Moet je als christen zélf al de miserie van de wereld dragen? Homilie Nikolaas Sintobin sj


23ste zondag A: Ez. 33, 7-9; Rom. 13, 8-10; Mat. 18, 15-20

Kent u artikel 422 bis van het Belgisch Strafwetboek? Ik lees het u even voor: Met gevangenisstraf van acht dagen tot (een jaar) en met geldboete van vijftig tot vijfhonderd € of met een van die straffen alleen wordt gestraft hij die verzuimt hulp te verlenen of te verschaffen aan iemand die in groot gevaar verkeert, hetzij hij zelf diens toestand heeft vastgesteld, hetzij die toestand hem is beschreven door degenen die zijn hulp inroepen.

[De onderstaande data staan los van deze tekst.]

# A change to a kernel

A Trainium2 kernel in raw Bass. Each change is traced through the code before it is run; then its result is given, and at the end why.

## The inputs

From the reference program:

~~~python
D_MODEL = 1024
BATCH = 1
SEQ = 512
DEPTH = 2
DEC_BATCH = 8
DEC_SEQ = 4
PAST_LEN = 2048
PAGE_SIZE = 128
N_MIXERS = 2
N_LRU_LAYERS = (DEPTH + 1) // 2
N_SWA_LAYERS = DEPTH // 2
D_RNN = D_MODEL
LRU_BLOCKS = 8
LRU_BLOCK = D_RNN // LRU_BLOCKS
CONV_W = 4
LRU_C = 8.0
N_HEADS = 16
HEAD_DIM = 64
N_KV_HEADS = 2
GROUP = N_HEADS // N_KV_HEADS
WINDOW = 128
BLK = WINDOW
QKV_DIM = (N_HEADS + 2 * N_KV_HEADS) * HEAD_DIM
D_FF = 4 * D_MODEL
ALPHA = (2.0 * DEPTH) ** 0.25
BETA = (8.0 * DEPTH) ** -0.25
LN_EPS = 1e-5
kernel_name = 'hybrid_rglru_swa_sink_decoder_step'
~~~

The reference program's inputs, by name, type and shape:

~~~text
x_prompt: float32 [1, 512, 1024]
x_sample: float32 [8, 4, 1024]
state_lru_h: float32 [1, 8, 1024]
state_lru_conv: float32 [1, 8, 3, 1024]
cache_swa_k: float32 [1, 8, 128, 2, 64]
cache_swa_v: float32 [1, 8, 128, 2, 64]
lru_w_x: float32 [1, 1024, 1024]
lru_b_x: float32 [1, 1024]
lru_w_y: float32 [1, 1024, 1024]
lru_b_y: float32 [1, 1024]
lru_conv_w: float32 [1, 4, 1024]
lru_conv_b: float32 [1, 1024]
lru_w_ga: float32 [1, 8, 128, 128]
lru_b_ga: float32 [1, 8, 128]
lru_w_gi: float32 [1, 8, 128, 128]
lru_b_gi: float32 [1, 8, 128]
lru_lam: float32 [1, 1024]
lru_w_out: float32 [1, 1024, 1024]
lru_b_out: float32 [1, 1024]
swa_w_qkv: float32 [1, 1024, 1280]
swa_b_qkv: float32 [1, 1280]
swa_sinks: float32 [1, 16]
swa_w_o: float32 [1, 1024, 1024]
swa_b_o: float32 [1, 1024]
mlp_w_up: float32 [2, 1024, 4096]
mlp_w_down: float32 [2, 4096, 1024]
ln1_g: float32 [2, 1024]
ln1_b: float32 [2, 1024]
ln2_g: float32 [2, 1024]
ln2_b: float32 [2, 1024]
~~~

“Schuldig verzuim” heet dit misdrijf. Inderdaad, de strafwet verplicht u en mij om mensen die in groot gevaar verkeren, te hulp te komen. Doen we dit niet, dan kunnen we strafrechtelijk vervolgd worden. Met andere woorden, de wetgever stelt als principe dat er een basissolidariteit moet bestaan tussen de bewoners van dit land.

We moeten niet te ver gaan zoeken naar de oorsprong van deze wetsbepaling. We hebben er zonet drie voorlopers of, beter gezegd, grondleggers van beluisterd. Het gaat uiteraard over onze joods-christelijke traditie. Verschil is wel dat in de Bijbel de bijstandsverplichting veel ruimer is. Bovendien geeft de Schrift ons een concrete tip over hoe hier concreet mee om te gaan.

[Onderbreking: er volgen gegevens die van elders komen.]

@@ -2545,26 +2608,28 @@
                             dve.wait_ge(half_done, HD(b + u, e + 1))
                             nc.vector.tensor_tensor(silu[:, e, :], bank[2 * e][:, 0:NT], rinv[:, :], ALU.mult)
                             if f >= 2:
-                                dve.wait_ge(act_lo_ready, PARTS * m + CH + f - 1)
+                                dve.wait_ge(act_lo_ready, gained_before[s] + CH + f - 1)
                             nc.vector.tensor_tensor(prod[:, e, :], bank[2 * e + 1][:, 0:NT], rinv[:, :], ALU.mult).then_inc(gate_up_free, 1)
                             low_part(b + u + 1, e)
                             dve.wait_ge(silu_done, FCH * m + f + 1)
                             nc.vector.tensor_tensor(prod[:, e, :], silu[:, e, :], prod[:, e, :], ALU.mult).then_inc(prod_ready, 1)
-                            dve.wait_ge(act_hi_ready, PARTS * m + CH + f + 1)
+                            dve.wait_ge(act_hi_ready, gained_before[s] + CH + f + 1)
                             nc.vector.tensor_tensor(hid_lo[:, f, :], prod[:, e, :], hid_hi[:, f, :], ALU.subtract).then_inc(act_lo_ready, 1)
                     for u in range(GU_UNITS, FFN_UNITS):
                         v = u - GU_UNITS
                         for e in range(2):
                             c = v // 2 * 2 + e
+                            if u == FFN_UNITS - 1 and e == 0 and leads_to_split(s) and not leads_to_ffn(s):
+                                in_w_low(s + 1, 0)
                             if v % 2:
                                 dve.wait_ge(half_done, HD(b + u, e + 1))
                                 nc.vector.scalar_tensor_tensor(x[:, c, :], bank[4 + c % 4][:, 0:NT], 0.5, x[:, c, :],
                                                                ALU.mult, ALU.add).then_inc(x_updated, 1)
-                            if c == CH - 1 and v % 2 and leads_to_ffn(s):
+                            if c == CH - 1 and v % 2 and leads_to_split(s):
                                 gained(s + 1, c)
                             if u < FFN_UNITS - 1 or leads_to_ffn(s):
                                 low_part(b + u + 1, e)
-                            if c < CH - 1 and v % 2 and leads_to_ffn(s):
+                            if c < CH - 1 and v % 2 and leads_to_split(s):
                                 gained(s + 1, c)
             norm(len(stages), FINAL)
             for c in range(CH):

Ezechiël heeft het over onze verantwoordelijkheid ten aanzien van de boosdoener. Matteüs spreekt over de zondaar. En Paulus trekt de zaak helemaal open als hij het heeft over de naaste, ttz, elke mens. De bijstandsverplichting die de Bijbel instelt is inderdaad algemeen. De Schrift herinnert er ons aan dat wij, als mensen, allen broers en zussen zijn van elkaar. En als we precies lezen wat er staat in de lezingen van deze zondag, dat stellen we vast dat hier geen enkele beperking kan aan gesteld worden. Het begint bij de broers en de zussen van het bloed. Het geldt ook voor de broers en de zussen in het geloof. En Jezus breidt het, ten slotte, uit tot alle mensen, ongeacht hun ras of geloof.

Maar er is meer. Onze verbondenheid, onze wederzijdse betrokkenheid en verantwoordelijkheid betreffen niet alleen, zoals in de strafwet, het geval van onmiddellijk levensgevaar. In de evangelielezing horen we dat Jezus, binnen het kader van de gelovige gemeenschap, deze solidariteit zo goed als algemeen maakt. Hij breidt ze namelijk uit tot elke situatie waarin een medemens zich bevindt in een toestand van zonde, ttz, waarin wij merken dat hij of zij zich afsnijdt van het leven en de liefde. Bovendien leert Ezechiël ons dat de inzet ook voor de hulpverlener zelf groot is. Immers het gaat niet alleen over het heil en dus het leven van diegene die in nood verkeert, maar ook van diegene die opgeroepen wordt om hulp te bieden.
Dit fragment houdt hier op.